New subject: [libvirt] [PATCH V1 3/4] Parse lists of values
This patch introduces a parser for parsing lists of values as for example
found in the XML here:
<parameter name='TEST' value='[10.1.2.3,10.2.3.4,
10.1.1.1]'/>
The list of values is then stored in the newly introduced data type
virNWFilterVarValue.
Adapt the XML schema to be able to handle lists.
Signed-off-by: Stefan Berger <stefanb(a)linux.vnet.ibm.com>
---
docs/schemas/nwfilter.rng | 29 ++++++----
src/conf/nwfilter_params.c | 123 +++++++++++++++++++++++++++++++++++++++++++--
2 files changed, 138 insertions(+), 14 deletions(-)
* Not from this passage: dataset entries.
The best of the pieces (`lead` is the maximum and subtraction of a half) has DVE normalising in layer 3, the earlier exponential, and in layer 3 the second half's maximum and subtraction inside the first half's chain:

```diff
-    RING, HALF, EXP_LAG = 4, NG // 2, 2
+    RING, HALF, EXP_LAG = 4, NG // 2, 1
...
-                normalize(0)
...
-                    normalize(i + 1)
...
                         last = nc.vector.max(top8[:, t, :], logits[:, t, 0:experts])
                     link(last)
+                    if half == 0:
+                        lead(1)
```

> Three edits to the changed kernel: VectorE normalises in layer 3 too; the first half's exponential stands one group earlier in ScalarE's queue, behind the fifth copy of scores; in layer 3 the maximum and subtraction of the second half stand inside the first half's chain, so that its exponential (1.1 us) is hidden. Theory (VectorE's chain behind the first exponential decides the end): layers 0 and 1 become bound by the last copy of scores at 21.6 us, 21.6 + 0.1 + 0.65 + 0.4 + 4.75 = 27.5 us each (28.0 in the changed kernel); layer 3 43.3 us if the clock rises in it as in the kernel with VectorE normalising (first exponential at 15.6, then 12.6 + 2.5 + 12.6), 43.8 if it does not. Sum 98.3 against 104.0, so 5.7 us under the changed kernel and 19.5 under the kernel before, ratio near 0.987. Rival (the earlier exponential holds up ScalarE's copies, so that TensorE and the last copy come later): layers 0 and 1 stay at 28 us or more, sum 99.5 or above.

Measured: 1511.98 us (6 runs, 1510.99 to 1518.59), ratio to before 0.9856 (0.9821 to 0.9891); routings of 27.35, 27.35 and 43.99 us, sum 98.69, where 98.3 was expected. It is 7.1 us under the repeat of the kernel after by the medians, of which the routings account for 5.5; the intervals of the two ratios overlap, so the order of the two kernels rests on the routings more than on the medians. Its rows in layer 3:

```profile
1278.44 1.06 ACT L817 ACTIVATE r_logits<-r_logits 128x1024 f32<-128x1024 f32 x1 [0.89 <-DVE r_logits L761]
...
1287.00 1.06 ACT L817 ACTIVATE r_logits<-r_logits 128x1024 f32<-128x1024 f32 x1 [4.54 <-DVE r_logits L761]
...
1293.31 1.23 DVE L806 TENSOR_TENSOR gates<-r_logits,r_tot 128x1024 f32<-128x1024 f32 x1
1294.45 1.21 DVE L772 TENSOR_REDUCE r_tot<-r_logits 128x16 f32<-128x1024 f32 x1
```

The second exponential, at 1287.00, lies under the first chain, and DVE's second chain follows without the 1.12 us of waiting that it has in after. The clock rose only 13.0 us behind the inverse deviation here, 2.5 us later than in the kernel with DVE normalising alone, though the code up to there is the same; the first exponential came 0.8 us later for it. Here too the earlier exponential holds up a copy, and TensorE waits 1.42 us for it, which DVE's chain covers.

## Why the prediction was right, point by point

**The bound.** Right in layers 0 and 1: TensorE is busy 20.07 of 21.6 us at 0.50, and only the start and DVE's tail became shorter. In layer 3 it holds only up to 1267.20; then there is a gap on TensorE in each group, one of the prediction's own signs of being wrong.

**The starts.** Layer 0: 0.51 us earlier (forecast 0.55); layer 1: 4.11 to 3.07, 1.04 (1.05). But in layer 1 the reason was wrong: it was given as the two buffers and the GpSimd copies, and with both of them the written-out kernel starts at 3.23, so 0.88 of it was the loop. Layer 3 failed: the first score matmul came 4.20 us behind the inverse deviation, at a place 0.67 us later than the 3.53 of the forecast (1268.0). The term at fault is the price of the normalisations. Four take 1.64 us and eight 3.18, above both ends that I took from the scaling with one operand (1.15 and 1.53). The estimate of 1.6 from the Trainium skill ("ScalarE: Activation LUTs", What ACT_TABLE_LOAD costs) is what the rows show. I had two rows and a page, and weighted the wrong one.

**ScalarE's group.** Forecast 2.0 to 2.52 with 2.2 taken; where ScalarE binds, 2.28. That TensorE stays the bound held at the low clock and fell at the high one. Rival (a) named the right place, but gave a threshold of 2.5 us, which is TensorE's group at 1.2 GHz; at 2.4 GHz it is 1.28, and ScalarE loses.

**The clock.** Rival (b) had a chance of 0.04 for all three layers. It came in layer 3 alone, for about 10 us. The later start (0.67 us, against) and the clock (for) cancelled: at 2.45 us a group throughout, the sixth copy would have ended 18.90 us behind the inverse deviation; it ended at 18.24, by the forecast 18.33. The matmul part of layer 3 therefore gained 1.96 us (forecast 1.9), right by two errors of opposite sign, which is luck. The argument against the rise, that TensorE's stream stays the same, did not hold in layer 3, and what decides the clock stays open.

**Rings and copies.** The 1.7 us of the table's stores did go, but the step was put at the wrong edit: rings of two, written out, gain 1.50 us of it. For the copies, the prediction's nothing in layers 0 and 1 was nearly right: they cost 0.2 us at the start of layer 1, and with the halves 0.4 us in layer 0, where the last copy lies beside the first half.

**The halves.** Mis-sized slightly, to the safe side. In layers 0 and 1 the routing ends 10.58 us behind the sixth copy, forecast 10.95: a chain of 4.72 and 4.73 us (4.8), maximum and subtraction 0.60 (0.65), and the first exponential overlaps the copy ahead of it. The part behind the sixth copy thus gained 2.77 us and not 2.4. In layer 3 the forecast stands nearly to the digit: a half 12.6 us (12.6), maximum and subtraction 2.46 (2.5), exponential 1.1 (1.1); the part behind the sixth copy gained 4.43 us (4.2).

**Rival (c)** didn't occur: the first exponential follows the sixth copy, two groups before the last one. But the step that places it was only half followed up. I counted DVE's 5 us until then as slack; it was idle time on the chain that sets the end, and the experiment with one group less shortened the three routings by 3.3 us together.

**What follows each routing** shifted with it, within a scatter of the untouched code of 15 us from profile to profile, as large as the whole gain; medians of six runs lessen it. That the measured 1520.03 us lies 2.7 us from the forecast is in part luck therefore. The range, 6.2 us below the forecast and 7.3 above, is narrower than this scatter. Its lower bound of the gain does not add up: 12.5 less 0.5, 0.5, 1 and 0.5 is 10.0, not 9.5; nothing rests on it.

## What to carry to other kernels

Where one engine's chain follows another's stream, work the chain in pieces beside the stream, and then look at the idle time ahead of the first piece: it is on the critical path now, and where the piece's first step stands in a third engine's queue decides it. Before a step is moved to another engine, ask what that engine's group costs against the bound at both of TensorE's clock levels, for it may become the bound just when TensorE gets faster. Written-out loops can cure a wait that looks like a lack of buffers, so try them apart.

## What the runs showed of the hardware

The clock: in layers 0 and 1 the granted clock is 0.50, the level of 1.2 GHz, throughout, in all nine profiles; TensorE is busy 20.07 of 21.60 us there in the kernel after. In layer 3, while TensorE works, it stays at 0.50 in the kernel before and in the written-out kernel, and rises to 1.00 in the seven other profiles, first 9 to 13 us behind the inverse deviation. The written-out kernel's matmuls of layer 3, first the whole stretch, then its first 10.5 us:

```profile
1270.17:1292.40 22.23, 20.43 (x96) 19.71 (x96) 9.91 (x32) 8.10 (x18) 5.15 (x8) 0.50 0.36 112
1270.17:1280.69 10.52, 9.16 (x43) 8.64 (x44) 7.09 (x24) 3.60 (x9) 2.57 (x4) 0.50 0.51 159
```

Index: libvirt-acl/src/conf/nwfilter_params.c
===================================================================
--- libvirt-acl.orig/src/conf/nwfilter_params.c
+++ libvirt-acl/src/conf/nwfilter_params.c
@@ -616,9 +618,124 @@ isValidVarValue(const char *value)
}
static virNWFilterVarValuePtr
-virNWFilterParseVarValue(const char *val)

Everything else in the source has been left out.